(Saved entries)
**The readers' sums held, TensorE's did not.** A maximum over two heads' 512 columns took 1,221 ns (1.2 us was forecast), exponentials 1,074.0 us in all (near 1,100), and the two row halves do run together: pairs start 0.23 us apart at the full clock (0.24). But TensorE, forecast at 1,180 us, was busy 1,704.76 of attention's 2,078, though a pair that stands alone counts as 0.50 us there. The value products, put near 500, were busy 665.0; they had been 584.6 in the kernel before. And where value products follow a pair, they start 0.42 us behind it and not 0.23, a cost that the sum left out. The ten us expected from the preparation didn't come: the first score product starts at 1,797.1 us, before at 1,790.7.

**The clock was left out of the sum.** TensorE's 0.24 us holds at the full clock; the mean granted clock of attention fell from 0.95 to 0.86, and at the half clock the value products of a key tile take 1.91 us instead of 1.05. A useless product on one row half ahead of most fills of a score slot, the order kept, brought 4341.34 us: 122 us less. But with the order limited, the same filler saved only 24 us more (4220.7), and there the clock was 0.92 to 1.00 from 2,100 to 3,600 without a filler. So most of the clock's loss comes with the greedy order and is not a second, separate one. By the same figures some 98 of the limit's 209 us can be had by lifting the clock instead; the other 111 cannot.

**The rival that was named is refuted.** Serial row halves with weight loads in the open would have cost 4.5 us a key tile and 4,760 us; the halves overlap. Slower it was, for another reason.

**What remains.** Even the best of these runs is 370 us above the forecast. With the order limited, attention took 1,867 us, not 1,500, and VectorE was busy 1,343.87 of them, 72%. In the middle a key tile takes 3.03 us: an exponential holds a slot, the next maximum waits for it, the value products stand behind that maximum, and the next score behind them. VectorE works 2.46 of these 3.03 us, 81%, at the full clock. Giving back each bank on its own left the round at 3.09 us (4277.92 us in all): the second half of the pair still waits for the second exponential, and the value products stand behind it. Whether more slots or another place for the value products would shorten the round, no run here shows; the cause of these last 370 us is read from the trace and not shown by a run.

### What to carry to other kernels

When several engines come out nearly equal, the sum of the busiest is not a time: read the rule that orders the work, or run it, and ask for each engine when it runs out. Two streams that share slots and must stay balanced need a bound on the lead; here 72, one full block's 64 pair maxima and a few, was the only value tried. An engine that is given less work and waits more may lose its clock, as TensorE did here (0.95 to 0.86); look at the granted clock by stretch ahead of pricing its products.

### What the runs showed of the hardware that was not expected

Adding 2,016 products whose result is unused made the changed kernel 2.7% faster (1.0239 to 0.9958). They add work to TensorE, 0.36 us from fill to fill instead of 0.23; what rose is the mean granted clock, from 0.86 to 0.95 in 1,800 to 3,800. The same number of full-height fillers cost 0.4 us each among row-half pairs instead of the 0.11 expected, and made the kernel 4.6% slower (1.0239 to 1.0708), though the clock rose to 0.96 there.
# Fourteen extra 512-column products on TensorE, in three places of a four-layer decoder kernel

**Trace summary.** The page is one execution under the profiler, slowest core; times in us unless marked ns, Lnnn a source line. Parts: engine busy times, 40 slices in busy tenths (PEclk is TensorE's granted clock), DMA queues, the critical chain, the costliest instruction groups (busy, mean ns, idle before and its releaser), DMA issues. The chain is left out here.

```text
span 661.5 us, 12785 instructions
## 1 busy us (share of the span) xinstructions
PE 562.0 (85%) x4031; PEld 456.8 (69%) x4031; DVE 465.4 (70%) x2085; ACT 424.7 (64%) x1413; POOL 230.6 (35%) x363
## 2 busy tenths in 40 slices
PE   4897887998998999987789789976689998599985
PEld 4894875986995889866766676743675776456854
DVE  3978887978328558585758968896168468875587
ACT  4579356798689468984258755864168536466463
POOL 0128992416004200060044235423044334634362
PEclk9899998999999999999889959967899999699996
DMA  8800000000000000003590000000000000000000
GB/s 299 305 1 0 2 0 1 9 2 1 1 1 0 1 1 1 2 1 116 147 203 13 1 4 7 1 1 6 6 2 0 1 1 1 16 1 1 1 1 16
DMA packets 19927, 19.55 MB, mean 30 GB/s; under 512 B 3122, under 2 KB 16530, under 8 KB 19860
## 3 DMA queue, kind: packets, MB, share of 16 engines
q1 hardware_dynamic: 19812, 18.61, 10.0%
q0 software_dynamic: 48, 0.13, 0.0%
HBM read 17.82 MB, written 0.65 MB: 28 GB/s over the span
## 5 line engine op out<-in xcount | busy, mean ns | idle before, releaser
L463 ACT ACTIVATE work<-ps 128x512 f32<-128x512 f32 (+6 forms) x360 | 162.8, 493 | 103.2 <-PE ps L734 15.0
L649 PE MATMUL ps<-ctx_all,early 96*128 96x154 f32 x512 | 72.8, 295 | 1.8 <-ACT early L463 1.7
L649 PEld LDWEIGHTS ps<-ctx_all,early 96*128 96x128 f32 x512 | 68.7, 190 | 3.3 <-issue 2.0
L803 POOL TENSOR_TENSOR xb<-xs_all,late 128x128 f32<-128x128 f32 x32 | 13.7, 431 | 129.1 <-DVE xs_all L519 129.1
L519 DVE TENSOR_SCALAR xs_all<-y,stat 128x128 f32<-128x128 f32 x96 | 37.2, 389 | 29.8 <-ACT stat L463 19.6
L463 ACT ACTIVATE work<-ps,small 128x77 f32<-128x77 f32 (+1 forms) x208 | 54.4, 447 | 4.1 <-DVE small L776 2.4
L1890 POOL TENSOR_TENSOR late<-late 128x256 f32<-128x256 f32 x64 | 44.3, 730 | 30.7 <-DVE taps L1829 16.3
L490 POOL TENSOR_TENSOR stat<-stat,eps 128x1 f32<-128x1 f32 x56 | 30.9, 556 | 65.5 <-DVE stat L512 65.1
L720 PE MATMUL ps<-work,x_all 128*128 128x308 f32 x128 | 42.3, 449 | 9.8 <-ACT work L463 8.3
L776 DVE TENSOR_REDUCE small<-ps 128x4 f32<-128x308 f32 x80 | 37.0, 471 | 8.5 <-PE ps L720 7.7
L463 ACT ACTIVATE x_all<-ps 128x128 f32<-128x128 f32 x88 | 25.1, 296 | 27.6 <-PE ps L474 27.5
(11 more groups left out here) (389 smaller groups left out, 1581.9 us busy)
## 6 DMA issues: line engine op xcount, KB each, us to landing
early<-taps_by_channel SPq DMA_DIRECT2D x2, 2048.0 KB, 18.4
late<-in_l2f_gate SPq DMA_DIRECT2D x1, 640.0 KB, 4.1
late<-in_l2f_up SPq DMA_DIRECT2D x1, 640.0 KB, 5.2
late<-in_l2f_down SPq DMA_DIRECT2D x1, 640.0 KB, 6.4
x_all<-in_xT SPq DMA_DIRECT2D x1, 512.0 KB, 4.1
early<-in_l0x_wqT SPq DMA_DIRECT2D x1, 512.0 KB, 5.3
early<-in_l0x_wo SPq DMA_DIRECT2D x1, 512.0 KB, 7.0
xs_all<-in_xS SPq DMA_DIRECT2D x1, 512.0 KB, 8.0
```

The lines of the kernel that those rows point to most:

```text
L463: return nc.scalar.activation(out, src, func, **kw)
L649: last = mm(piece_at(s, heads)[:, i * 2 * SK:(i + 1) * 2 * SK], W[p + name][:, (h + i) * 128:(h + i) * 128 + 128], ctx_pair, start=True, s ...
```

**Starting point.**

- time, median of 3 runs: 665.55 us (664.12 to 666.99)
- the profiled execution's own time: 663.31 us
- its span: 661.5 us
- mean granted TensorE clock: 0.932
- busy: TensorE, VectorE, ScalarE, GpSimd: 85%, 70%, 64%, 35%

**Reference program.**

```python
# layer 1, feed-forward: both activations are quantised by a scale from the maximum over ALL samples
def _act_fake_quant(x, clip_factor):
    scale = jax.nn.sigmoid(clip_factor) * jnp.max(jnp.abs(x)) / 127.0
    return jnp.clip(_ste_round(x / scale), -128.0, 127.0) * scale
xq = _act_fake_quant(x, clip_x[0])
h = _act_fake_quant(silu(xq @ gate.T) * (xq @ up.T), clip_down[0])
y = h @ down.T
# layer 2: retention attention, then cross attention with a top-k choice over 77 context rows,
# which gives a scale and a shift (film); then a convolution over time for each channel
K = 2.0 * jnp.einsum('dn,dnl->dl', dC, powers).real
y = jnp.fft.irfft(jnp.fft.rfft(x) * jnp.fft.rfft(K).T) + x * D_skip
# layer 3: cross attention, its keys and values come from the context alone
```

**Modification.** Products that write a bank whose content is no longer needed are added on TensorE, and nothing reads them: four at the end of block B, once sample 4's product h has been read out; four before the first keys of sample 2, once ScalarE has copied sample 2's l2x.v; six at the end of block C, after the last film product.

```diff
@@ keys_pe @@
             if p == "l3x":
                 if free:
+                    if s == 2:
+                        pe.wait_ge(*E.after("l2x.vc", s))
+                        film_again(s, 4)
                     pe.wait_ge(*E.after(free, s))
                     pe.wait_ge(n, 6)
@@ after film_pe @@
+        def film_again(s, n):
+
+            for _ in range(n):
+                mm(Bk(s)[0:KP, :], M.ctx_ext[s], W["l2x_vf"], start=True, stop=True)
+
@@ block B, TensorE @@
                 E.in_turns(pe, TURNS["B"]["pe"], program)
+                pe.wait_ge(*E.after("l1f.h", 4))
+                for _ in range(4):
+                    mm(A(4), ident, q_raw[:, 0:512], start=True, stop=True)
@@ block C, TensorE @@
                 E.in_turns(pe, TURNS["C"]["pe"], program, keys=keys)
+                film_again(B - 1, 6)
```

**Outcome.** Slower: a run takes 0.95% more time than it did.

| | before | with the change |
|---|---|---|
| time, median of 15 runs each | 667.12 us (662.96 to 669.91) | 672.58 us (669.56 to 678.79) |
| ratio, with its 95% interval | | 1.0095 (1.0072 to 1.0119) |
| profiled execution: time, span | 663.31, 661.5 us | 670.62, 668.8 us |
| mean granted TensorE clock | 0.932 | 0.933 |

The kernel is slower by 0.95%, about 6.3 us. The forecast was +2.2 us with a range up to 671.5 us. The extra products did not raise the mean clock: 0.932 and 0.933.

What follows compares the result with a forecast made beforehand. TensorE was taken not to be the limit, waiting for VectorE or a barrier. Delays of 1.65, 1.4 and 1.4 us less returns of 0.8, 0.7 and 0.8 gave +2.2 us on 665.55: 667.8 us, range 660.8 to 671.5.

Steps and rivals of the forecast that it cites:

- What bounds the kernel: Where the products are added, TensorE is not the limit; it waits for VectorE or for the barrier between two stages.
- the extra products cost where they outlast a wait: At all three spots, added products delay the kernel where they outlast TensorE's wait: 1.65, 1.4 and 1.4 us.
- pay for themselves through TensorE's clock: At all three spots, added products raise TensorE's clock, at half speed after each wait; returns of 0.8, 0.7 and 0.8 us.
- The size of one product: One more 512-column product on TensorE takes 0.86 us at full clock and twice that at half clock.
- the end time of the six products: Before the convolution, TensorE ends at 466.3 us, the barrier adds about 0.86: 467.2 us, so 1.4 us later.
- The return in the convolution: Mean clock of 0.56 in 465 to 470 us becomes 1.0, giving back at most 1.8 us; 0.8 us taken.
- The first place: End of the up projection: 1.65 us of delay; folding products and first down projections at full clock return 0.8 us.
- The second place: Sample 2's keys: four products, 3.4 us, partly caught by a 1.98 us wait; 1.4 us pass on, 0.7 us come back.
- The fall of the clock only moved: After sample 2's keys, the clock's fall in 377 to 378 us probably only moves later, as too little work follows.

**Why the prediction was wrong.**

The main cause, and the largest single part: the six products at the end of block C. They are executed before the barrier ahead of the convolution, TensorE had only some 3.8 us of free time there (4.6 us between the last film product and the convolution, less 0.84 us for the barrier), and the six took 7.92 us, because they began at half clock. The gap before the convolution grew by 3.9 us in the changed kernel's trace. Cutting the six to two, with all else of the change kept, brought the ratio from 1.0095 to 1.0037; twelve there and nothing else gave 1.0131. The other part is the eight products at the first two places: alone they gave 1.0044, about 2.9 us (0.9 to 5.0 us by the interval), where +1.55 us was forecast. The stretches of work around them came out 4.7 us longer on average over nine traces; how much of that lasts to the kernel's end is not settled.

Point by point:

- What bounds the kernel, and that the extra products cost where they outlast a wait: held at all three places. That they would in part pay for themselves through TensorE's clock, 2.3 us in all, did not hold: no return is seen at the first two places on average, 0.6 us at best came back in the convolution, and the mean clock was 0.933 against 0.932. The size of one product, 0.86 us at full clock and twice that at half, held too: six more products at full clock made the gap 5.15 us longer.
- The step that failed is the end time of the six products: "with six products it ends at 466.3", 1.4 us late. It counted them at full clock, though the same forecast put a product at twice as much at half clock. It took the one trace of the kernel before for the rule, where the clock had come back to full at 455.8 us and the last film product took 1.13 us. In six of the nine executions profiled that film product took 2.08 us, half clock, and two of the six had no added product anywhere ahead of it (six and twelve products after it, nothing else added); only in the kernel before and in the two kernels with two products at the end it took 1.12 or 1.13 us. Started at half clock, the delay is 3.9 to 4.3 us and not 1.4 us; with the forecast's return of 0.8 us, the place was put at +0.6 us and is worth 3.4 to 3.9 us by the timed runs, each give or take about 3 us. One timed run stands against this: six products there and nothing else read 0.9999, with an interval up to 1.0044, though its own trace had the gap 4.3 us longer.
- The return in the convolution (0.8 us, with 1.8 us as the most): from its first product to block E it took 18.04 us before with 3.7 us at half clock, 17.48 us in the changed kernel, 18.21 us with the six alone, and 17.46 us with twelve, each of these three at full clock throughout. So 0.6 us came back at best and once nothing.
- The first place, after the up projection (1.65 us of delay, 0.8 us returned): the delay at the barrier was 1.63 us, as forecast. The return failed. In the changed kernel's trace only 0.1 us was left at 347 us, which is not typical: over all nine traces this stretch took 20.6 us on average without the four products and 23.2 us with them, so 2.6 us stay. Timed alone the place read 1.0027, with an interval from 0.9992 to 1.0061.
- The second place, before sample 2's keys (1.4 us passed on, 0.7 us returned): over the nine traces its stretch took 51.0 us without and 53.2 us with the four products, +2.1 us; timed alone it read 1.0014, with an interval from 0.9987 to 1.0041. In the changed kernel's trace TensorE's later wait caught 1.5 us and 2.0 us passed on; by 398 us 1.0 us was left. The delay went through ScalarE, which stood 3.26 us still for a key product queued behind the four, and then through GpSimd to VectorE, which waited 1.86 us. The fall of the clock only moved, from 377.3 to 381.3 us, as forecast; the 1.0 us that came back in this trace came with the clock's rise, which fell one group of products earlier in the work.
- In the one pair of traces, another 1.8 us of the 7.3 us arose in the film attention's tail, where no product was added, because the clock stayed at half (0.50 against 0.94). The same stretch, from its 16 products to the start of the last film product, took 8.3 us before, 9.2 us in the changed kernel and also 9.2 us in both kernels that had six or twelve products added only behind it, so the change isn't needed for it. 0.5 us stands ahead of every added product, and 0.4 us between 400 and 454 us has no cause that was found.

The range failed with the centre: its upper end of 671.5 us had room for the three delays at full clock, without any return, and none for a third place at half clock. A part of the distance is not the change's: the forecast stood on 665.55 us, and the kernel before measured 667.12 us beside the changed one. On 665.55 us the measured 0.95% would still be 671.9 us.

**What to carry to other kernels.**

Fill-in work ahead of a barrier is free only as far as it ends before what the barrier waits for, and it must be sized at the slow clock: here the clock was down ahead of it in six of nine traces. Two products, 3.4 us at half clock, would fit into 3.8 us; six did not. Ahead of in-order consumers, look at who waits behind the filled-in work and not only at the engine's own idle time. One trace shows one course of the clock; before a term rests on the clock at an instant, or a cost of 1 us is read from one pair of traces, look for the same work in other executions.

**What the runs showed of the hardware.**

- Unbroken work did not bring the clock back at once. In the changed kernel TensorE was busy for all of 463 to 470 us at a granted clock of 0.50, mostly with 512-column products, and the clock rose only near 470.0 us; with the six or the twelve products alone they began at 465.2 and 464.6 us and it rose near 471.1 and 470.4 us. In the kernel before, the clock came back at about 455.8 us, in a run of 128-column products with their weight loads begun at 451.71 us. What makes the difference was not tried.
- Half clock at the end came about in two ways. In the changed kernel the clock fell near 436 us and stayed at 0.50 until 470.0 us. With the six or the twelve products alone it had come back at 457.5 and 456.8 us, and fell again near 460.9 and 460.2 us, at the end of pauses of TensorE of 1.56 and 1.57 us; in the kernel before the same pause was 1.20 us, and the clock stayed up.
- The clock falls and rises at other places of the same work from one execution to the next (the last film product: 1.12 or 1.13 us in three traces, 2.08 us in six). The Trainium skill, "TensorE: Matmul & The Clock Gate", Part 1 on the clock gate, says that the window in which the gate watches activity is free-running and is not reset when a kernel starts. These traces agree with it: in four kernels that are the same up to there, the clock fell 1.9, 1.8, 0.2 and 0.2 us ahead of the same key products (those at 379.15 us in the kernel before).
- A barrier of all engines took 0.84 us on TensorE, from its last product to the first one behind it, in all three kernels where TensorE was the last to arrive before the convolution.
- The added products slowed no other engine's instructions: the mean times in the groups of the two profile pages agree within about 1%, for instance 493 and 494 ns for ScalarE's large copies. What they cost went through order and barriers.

## WHAT YOU NEED TO DO:
Please write out, exactly as they appear above, only the lines in the stretch from the line with "When several engines" through the line with "# Fourteen extra".

## RESPONSE TO THE EXERCISE:
When several engines come out nearly equal, the sum of the busiest is not a time: read the rule that orders the work, or run it, and ask for each engine when it runs out. Two streams that share slots and must stay balanced need a bound on the lead; here 72, one full block's 64 pair maxima and a few, was the only value tried. An engine that is given less work and waits more may lose its clock, as TensorE did here (0.95 to 0.86); look at the granted clock by stretch ahead of pricing its products.

### What the runs showed of the hardware that was not expected

Adding 2,016 products whose result is unused made the changed kernel 2.7% faster (1.0239 to 0.9958). They add work to TensorE, 0.36 us from fill to fill instead of 0.23; what rose is the mean granted clock, from 0.86 to 0.95 in 1,800 to 3,800. The same number of full-height fillers cost 0.4 us each among row-half pairs instead of the 0.11 expected, and made the kernel 4.6% slower (1.0239 to 1.0708), though the clock rose to 0.96 there.
# Fourteen extra 512-column products on TensorE, in three places of a four-layer decoder kernel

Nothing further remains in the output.